▶ **ENTRIES SUPPLIED**
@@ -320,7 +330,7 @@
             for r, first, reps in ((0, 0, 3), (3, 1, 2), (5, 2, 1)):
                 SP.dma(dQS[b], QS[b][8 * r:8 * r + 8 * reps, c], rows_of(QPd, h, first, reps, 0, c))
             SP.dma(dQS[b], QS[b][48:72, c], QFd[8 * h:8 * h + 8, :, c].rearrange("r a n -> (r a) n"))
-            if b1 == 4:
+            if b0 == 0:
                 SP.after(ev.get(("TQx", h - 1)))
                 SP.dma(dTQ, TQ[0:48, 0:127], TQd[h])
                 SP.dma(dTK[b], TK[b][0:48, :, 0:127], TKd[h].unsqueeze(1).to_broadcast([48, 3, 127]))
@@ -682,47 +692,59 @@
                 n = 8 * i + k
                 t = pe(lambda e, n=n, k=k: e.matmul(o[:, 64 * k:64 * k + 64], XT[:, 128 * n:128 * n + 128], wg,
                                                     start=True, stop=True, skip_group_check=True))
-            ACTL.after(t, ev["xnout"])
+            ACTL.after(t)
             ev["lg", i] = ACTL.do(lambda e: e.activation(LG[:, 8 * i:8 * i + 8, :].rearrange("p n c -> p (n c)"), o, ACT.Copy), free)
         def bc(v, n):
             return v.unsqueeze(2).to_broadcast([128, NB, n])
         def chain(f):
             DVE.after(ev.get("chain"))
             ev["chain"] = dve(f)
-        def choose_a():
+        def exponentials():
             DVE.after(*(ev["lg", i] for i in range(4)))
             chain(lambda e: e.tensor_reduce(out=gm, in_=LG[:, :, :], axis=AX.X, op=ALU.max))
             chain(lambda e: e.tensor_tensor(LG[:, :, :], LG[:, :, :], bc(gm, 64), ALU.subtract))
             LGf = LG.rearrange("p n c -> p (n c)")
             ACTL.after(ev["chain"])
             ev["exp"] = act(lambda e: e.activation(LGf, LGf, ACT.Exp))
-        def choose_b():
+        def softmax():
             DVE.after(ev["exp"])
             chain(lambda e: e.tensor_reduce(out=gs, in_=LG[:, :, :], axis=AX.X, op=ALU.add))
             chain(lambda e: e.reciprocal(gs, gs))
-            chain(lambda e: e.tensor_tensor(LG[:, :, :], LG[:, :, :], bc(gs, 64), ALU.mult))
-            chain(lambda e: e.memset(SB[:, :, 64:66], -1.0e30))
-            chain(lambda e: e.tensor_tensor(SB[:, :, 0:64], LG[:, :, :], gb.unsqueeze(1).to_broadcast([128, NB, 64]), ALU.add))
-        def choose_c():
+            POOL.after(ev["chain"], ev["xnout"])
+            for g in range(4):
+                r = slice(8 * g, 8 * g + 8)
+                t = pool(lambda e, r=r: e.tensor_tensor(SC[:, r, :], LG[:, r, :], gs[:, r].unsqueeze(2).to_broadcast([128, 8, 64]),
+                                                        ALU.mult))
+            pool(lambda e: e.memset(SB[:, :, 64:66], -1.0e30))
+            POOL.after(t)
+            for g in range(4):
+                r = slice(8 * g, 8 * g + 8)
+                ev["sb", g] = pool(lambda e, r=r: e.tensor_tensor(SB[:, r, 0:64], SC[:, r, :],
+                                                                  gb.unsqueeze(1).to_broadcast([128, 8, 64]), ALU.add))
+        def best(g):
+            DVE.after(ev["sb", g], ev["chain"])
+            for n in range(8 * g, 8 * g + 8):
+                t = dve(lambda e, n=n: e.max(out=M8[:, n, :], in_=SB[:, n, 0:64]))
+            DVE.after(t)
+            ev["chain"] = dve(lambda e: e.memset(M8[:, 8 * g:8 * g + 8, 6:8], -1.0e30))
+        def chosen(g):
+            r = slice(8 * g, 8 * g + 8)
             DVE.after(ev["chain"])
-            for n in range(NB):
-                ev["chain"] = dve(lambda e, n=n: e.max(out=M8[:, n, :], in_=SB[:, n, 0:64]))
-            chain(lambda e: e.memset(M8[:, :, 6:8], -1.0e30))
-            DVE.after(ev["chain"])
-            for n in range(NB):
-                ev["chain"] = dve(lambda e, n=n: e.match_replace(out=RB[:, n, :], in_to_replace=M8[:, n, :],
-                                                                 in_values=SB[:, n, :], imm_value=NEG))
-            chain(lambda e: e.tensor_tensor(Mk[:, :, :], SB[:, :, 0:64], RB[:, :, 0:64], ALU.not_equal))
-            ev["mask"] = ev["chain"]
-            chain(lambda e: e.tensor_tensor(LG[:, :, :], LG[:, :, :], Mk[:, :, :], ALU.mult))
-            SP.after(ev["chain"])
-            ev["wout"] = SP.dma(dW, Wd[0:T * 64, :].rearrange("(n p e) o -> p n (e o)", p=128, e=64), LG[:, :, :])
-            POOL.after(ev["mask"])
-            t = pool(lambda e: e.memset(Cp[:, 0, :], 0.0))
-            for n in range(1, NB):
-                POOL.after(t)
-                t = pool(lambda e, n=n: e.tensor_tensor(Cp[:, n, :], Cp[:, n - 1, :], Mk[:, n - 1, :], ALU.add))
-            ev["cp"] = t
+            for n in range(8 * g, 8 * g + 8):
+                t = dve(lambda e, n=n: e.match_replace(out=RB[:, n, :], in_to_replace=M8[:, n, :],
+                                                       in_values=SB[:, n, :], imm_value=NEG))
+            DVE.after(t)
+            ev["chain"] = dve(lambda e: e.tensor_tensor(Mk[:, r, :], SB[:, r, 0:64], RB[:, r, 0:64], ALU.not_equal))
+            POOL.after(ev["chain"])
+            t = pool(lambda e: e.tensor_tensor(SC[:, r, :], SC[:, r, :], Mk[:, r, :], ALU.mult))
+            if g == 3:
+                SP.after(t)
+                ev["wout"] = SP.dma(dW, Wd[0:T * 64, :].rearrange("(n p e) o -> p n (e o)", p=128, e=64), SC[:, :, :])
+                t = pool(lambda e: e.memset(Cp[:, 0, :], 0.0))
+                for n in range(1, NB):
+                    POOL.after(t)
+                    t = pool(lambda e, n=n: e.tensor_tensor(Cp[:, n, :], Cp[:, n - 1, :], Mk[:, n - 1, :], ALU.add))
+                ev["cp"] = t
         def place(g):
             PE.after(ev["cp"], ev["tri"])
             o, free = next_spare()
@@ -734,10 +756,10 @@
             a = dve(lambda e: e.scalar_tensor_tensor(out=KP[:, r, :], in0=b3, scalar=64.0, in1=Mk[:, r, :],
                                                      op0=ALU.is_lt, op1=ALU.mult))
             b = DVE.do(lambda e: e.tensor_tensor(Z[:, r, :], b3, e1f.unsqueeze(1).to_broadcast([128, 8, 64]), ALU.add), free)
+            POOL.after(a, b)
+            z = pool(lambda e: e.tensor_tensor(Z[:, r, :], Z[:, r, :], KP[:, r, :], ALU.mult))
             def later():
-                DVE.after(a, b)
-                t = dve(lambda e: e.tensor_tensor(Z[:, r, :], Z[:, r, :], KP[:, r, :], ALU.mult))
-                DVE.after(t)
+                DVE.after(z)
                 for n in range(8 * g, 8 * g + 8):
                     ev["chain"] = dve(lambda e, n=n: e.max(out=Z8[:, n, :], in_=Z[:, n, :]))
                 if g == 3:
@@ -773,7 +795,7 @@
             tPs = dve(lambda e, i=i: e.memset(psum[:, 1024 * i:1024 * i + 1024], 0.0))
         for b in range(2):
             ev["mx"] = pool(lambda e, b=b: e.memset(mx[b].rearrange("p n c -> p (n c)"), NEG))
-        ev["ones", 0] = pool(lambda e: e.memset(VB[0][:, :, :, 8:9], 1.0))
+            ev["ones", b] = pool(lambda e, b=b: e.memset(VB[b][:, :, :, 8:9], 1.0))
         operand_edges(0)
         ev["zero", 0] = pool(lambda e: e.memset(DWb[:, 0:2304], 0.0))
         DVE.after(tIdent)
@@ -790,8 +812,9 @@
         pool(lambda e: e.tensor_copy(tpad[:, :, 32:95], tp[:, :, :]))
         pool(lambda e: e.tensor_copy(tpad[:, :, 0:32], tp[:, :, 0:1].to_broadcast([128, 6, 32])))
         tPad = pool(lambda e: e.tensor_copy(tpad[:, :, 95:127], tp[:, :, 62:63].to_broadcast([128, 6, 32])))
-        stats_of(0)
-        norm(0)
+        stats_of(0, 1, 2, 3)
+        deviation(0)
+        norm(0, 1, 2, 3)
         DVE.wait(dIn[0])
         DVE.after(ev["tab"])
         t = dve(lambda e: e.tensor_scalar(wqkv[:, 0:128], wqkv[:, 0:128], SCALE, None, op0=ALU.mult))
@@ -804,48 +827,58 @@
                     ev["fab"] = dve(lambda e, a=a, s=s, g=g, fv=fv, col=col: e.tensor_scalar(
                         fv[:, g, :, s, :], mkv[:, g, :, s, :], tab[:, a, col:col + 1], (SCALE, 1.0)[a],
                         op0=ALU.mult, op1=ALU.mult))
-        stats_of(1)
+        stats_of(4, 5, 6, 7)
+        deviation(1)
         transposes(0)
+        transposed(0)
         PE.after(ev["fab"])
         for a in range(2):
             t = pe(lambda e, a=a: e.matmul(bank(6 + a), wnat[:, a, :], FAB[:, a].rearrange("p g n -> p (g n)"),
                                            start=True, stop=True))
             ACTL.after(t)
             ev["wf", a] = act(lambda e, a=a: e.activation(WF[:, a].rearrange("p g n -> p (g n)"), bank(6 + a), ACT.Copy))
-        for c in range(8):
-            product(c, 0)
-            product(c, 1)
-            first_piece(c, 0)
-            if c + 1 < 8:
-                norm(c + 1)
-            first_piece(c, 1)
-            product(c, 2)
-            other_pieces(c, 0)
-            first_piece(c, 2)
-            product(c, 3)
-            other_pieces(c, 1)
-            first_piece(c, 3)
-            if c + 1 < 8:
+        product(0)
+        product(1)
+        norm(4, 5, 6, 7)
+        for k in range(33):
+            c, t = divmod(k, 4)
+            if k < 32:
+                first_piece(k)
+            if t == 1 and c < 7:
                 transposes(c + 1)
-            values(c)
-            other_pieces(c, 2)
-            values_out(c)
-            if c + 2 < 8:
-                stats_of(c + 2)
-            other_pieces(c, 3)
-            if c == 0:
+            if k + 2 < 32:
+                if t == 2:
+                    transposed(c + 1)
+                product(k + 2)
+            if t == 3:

▶ **ABOUT THIS TASK**
Only one stretch of the data above is needed. Restate it word for word, from the line containing "z = pool(lambda" through the line containing "e.memset(VB[0][:, :, :, 8:9], 1.0))", both ends included.

▶ **OUTPUT FOR THIS EXERCISE**
+            z = pool(lambda e: e.tensor_tensor(Z[:, r, :], Z[:, r, :], KP[:, r, :], ALU.mult))
             def later():
-                DVE.after(a, b)
-                t = dve(lambda e: e.tensor_tensor(Z[:, r, :], Z[:, r, :], KP[:, r, :], ALU.mult))
-                DVE.after(t)
+                DVE.after(z)
                 for n in range(8 * g, 8 * g + 8):
                     ev["chain"] = dve(lambda e, n=n: e.max(out=Z8[:, n, :], in_=Z[:, n, :]))
                 if g == 3:
@@ -773,7 +795,7 @@
             tPs = dve(lambda e, i=i: e.memset(psum[:, 1024 * i:1024 * i + 1024], 0.0))
         for b in range(2):
             ev["mx"] = pool(lambda e, b=b: e.memset(mx[b].rearrange("p n c -> p (n c)"), NEG))
-        ev["ones", 0] = pool(lambda e: e.memset(VB[0][:, :, :, 8:9], 1.0))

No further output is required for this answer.